Jupiter

Many austrian high schools run on WebUntis, a school administration platform that handles schedules, absences, and grades. The web interface was slow and cluttered, and the official mobile app was worse. Timetables were hard to read at a glance, basic features were locked behind a premium tier, and loading anything took long enough to be genuinely annoying. A friend and I decided to build our own frontend.

The Project

Jupiter was a full replacement for the WebUntis frontend, built on top of the same underlying API. We used PHP on the backend and jQuery on the client, which reflects when we started it: early in our time at HTL, before we had much of an opinion about software engineering. What came out of it was a web app that ran well on mobile, installed as a PWA, and worked offline through service workers.

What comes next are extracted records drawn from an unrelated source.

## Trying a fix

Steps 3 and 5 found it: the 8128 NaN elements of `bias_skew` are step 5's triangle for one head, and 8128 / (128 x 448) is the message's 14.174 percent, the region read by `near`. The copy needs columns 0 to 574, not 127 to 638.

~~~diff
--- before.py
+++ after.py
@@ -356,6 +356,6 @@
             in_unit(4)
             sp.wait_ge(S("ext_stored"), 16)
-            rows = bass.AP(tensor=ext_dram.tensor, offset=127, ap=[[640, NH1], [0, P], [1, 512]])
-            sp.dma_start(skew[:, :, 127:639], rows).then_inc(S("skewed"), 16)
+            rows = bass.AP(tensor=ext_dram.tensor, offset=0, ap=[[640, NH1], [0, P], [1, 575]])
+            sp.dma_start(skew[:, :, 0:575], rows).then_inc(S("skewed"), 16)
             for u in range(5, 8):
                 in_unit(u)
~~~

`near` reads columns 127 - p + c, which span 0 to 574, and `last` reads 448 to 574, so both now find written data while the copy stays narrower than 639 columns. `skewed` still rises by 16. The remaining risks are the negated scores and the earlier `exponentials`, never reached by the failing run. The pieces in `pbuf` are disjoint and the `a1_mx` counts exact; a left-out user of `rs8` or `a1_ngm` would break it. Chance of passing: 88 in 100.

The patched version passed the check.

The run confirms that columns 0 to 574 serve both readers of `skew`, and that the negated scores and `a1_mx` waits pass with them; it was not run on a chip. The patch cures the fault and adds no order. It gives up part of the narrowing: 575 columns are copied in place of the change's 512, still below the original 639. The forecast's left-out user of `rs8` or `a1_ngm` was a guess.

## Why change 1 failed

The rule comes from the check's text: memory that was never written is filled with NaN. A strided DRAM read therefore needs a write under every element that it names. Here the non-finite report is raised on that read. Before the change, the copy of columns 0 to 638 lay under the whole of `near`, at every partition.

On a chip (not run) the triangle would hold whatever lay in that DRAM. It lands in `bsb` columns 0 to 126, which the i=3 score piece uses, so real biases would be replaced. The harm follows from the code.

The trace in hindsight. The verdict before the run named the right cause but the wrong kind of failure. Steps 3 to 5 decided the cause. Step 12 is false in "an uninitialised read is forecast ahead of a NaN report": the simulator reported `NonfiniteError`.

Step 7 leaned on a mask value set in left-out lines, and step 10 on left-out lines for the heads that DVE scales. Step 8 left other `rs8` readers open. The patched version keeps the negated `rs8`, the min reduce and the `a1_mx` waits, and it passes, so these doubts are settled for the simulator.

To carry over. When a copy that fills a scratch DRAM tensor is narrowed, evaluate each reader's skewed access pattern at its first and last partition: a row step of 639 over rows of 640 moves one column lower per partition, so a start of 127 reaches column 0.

The timetable layout was redesigned from scratch to be compact and readable on small screens, which was the main frustration with the official app. We also built an overview page that showed your current and next period, the room it was in, and a countdown to the next break. The official app had nothing comparable.

Most premium features in WebUntis were things nobody really needed, reminder notifications and similar fluff. One that was actually useful was absence tracking, since you had to get absences excused and the official free tier hid that entirely. We reverse engineered the mobile app and found that it used a completely separate API with no server-side validation, so we were able to query absences directly. Integrating a second API was a bit of a pain, but it worked.

There was also a calendar view where class representatives could enter shared dates like upcoming exams for everyone to see. It was a nice idea and technically worked well, but in practice nobody really used it beyond our immediate circle.

Official WebUntis mobile timetable view
The official WebUntis timetable on mobile.
Jupiter mobile timetable view
The Jupiter timetable on mobile, more compact and readable.

Sadly, the only decent screenshots I was able to dig up.

Looking Back

The codebase was a mess by the end. We started it before either of us had a real grasp on how to structure a project and it showed. After two years of development spanning from second to fifth semester, the official app had improved enough that the gap had narrowed, though Jupiter was still the better experience. I no longer have a student account to test it against, so I cannot showcase it any better than these screenshots.

What I took from it was a solid foundation in web development, learned the hard way. The final product went far beyond anything we were taught at school, tackling service workers, offline caching, PWA installation, and API reverse engineering on our own and actually shipping something that people used.